SINGAPORE – The world is entering a dangerous period with the established world order in turmoil and a new era dawning, Foreign Minister Vivian Balakrishnan said on Wednesday (March 23rd).
As new norms, rules and expectations emerge, countries can work to create a more peaceful, stable and prosperous world by supporting multilateralism, promoting economic integration and redoubling efforts to safeguard the global commons, a he added.
At the South China Morning Post’s China Conference, held virtually, where Dr.

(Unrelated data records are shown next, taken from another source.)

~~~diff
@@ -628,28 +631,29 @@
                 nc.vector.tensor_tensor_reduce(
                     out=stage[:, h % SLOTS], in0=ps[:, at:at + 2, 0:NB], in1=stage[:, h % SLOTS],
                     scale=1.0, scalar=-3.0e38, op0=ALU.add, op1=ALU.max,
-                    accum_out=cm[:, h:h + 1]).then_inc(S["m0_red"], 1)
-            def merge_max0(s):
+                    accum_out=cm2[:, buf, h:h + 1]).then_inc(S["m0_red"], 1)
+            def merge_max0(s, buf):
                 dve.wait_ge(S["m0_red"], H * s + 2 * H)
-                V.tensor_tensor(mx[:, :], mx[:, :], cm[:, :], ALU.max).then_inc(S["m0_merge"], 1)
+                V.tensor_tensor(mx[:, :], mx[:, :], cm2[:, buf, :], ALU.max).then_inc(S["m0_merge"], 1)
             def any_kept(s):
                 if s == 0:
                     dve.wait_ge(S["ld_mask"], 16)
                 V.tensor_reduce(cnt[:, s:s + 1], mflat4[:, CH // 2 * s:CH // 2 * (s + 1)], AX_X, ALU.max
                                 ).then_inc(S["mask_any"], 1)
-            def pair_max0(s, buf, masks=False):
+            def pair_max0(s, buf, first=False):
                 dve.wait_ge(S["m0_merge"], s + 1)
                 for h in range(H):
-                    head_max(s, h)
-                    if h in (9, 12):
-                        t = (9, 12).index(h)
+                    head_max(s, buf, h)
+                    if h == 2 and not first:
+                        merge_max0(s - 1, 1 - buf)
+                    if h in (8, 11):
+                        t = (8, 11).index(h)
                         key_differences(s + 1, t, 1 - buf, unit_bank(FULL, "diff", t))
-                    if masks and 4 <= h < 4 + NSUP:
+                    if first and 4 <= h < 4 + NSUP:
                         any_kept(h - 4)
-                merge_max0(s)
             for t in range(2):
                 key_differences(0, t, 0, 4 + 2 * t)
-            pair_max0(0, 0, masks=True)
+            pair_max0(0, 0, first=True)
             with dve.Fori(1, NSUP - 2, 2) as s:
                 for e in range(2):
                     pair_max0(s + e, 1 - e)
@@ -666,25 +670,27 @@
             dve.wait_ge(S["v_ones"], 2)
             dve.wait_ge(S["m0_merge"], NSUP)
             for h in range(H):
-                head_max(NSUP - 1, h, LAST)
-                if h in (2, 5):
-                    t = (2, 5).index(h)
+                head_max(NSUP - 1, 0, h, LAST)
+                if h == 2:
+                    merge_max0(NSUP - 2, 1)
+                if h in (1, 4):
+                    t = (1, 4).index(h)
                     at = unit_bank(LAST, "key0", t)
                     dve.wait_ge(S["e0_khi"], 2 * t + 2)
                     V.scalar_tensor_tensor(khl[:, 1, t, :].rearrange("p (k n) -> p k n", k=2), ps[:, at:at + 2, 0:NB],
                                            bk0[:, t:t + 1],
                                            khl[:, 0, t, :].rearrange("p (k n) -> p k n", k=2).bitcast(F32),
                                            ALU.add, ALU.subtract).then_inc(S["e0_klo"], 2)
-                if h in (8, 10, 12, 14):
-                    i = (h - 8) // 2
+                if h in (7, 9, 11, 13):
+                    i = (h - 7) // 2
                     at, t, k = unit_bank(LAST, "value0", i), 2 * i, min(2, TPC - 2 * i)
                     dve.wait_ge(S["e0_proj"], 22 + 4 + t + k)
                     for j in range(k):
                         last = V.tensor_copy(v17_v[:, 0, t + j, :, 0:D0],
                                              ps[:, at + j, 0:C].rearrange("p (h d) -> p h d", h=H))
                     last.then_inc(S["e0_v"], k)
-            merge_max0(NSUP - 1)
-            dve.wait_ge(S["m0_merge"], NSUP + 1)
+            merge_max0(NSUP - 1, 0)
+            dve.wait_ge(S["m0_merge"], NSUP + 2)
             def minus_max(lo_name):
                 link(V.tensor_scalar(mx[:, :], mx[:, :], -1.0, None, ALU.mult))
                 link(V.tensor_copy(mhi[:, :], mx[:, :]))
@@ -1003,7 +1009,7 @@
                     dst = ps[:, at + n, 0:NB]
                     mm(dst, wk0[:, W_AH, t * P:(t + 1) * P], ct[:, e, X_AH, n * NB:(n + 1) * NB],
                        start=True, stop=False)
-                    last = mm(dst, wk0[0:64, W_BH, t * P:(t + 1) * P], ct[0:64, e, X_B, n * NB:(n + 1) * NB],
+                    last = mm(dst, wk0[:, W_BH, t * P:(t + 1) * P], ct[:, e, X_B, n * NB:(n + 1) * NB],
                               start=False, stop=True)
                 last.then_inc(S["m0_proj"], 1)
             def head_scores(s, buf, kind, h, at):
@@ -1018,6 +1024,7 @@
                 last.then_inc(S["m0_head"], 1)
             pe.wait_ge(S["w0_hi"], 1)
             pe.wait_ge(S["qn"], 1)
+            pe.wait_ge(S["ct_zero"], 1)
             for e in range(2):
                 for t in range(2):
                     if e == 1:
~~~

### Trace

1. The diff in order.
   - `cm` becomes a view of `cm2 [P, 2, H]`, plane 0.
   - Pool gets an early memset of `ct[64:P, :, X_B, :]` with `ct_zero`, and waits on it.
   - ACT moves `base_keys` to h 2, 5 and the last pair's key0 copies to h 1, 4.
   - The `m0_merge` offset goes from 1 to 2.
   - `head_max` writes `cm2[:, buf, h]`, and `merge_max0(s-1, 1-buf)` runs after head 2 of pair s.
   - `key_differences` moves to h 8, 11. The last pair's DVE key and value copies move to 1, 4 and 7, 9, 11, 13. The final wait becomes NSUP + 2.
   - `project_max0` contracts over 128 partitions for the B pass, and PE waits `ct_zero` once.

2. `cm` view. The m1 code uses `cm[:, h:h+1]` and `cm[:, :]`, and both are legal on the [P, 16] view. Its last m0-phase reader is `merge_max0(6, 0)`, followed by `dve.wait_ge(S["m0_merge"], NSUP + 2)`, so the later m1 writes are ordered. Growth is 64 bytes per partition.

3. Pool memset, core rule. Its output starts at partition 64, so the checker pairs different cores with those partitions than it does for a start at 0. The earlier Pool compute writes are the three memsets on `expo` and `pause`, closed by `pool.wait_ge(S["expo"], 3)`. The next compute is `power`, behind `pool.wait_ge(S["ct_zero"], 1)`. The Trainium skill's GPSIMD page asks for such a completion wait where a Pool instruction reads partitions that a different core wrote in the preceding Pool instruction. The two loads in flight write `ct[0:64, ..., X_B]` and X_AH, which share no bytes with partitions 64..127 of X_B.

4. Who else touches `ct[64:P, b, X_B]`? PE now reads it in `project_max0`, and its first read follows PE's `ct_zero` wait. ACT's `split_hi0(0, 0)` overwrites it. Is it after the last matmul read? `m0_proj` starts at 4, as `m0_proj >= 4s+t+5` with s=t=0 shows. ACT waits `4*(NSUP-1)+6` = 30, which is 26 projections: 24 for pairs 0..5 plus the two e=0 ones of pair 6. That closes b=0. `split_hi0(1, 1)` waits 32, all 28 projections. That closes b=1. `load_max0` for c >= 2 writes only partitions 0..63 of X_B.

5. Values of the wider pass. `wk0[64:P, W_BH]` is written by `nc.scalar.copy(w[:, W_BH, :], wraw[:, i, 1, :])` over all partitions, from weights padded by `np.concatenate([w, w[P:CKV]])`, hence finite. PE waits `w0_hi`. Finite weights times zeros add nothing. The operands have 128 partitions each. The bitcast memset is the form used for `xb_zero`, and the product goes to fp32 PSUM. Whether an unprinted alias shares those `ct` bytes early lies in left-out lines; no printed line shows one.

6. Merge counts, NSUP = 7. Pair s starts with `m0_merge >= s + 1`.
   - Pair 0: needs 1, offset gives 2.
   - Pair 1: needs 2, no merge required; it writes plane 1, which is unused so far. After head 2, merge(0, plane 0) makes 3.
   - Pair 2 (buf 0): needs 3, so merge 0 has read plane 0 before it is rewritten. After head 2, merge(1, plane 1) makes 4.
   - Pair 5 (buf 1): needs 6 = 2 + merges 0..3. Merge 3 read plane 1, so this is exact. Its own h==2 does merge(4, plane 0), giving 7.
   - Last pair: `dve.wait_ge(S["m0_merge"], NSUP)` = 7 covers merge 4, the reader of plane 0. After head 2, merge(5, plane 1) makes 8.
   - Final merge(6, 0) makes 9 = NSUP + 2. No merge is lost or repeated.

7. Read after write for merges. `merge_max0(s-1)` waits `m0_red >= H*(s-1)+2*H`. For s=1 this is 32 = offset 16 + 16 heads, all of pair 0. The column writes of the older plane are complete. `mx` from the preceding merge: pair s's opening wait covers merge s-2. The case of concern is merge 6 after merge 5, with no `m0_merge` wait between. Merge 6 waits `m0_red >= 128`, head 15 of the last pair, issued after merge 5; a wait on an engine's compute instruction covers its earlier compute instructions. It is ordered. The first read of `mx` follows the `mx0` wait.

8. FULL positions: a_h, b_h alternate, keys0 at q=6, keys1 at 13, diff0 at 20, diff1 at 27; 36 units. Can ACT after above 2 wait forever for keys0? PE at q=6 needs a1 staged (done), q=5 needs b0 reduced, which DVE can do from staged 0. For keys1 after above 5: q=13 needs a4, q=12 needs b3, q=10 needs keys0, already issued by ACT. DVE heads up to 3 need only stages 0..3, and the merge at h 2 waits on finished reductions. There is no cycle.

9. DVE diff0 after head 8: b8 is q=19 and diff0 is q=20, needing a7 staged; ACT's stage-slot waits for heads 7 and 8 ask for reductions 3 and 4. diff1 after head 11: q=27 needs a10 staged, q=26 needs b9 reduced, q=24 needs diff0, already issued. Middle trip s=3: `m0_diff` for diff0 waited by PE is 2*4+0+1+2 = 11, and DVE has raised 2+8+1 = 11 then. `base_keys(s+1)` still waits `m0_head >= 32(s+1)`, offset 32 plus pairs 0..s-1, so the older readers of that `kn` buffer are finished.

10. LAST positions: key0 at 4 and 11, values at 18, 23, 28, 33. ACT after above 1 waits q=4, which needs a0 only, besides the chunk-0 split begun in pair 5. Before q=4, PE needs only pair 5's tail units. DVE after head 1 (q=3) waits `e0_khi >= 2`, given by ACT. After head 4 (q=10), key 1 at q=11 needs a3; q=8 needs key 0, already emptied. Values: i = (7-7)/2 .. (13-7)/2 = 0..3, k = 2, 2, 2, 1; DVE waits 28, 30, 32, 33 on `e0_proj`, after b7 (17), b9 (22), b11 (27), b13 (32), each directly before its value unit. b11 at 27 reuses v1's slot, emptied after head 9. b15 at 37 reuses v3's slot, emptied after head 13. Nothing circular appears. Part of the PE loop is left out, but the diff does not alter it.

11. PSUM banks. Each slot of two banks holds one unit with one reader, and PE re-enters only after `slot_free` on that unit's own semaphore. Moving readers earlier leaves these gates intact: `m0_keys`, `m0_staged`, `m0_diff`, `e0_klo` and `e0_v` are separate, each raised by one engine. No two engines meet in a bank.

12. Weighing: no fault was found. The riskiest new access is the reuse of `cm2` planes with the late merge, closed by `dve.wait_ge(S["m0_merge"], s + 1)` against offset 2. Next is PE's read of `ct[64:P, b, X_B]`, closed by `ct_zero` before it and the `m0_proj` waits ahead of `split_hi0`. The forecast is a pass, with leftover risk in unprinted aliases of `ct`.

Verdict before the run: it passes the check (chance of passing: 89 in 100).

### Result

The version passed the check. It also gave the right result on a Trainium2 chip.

Balakrishnan gave the keynote address, US-China rivalry and Russia’s invasion of Ukraine loomed large. as senior government officials, business leaders and China watchers discussed the most pressing issues in the region. .
Dr Balakrishnan said the war in Ukraine and, to a lesser extent, the Covid-19 pandemic truly marked the end of the post-World War II system of global economic integration and an international order based on rules.
At the same time, these developments are taking place amid the ongoing strategic rivalry between the United States and China, which could be inadvertently complicated by the conflict in Ukraine, he noted.
“Their different approach to the war in Ukraine is the latest complication,” he added.
Dr Balakrishnan said it would be disastrous for the two powers to focus on extreme competition or even confrontation, adding that the old Cold War strategy of containment will not be viable in the emerging multipolar world.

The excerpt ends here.